Write out, word for word, only the data from its first line to the line containing "pe.wait_ge(params_loaded, 3 * 16)".

> **Input for this task**
◆ ◆ ◆ ◆ ◆ ◆ ◆
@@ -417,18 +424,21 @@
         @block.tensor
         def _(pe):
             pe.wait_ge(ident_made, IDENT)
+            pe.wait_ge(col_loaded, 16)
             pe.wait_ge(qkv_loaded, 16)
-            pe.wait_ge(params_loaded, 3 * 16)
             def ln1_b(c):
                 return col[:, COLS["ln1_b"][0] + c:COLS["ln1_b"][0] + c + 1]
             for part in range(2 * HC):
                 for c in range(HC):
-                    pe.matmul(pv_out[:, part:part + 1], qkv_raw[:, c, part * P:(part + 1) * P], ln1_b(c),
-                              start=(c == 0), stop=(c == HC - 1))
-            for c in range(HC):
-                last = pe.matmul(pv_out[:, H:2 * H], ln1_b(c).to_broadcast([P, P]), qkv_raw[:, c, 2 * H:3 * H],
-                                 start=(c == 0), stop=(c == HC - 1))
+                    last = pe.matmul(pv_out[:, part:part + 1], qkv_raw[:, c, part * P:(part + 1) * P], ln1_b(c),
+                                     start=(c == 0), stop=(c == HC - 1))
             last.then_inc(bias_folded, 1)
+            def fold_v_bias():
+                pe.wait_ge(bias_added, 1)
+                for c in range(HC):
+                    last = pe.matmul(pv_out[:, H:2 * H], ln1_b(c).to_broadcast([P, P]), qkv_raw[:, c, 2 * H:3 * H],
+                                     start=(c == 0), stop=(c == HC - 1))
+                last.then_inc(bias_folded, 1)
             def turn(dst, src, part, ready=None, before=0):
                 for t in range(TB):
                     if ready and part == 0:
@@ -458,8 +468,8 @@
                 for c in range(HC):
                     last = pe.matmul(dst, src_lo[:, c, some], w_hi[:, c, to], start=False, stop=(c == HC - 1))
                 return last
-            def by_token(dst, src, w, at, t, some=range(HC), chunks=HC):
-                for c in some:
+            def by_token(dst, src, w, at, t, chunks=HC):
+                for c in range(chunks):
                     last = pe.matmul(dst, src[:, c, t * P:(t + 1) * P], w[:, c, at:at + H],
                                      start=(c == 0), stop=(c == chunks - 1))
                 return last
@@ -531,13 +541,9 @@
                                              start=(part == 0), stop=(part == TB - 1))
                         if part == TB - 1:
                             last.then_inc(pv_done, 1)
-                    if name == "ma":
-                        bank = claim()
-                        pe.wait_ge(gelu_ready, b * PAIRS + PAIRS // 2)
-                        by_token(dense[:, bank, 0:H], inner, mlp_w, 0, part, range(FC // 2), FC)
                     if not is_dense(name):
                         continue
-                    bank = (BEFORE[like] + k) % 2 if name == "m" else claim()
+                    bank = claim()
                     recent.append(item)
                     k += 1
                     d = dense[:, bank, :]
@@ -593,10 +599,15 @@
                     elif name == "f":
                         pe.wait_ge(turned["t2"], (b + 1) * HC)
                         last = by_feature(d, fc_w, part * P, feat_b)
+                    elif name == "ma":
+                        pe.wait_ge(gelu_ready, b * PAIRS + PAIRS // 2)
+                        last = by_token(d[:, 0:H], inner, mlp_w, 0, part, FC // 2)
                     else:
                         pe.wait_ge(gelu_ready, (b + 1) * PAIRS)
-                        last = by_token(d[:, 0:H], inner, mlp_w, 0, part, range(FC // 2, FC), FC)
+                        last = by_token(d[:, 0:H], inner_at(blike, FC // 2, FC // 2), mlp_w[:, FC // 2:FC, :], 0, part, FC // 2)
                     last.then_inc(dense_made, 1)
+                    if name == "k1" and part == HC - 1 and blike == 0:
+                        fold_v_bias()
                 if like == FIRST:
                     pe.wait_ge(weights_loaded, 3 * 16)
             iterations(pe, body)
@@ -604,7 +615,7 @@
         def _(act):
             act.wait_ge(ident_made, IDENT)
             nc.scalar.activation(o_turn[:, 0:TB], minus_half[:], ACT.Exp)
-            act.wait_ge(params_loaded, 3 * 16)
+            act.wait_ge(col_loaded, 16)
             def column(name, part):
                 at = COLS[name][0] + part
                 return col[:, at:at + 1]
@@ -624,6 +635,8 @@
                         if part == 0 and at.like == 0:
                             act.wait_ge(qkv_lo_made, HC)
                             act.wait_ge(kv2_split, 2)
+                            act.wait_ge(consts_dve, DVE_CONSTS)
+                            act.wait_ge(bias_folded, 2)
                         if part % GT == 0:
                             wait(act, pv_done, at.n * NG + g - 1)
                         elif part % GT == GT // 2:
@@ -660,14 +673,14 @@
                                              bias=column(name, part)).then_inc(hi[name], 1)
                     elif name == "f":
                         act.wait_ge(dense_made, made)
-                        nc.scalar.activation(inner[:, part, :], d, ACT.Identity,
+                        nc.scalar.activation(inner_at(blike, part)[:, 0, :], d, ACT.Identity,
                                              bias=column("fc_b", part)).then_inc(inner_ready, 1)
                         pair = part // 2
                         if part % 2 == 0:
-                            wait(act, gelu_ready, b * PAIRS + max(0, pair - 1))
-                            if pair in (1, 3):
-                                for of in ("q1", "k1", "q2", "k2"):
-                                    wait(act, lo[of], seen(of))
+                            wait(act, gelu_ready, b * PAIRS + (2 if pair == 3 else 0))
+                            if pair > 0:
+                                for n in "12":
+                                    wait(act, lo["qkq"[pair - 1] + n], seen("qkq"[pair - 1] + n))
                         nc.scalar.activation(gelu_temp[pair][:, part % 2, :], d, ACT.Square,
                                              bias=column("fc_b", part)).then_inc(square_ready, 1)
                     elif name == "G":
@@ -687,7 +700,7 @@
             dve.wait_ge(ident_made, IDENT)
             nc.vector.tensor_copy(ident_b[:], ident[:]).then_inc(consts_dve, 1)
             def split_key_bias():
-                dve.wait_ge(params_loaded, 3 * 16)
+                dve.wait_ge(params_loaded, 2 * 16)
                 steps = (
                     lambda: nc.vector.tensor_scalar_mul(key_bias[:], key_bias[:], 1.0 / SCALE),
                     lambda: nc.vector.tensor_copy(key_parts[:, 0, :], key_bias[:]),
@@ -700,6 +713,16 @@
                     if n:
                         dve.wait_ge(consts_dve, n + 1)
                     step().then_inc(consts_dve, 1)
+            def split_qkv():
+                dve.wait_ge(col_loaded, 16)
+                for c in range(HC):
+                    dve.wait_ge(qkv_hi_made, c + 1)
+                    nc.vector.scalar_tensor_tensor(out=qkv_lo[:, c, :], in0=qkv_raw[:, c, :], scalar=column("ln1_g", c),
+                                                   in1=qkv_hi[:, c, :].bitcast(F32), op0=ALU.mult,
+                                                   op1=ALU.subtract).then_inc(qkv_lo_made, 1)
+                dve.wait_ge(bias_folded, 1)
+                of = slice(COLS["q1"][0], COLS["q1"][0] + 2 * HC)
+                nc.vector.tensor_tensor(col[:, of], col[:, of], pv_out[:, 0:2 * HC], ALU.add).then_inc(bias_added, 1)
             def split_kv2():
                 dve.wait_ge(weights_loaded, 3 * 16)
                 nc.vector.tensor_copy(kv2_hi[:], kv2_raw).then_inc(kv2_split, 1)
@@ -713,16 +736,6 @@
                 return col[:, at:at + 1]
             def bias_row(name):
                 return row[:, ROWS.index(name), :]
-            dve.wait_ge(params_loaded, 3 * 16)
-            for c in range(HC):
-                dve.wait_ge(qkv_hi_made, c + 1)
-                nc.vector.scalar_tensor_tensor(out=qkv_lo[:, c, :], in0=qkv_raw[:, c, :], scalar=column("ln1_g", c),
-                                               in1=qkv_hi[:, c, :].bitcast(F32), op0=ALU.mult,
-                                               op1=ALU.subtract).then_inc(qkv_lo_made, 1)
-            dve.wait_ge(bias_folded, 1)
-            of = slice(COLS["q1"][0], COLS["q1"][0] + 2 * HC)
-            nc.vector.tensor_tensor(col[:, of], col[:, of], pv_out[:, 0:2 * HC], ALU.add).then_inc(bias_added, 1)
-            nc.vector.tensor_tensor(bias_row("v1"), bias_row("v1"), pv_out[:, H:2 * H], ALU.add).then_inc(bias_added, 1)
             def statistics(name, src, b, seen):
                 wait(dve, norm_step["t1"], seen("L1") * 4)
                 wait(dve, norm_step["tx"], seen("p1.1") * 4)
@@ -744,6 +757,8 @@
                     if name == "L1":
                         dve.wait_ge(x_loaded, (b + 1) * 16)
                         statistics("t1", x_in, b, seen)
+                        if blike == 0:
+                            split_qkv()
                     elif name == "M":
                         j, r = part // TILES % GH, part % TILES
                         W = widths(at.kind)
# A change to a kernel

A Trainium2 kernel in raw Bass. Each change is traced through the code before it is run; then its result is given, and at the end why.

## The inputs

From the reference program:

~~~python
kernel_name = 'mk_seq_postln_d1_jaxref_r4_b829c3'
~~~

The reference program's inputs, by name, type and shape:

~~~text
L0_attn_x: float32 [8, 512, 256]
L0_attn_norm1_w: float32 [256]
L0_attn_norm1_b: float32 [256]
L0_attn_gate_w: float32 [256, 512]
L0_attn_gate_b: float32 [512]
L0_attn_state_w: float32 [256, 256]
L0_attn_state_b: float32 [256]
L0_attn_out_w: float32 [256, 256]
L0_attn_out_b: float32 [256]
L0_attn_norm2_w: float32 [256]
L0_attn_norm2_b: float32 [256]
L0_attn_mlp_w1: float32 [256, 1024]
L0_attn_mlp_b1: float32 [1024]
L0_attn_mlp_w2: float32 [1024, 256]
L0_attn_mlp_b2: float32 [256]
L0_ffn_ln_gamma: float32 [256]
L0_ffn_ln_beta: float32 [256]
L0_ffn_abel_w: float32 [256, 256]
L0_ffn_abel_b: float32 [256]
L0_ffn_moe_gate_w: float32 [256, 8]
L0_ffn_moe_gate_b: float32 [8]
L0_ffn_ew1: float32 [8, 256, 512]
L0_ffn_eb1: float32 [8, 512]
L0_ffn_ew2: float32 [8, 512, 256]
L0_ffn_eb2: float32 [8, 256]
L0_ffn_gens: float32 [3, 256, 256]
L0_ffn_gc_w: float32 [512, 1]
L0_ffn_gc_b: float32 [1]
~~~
◆ ◆ ◆ ◆ ◆ ◆ ◆
> **Completed exercise**
@@ -417,18 +424,21 @@
         @block.tensor
         def _(pe):
             pe.wait_ge(ident_made, IDENT)
+            pe.wait_ge(col_loaded, 16)
             pe.wait_ge(qkv_loaded, 16)
-            pe.wait_ge(params_loaded, 3 * 16)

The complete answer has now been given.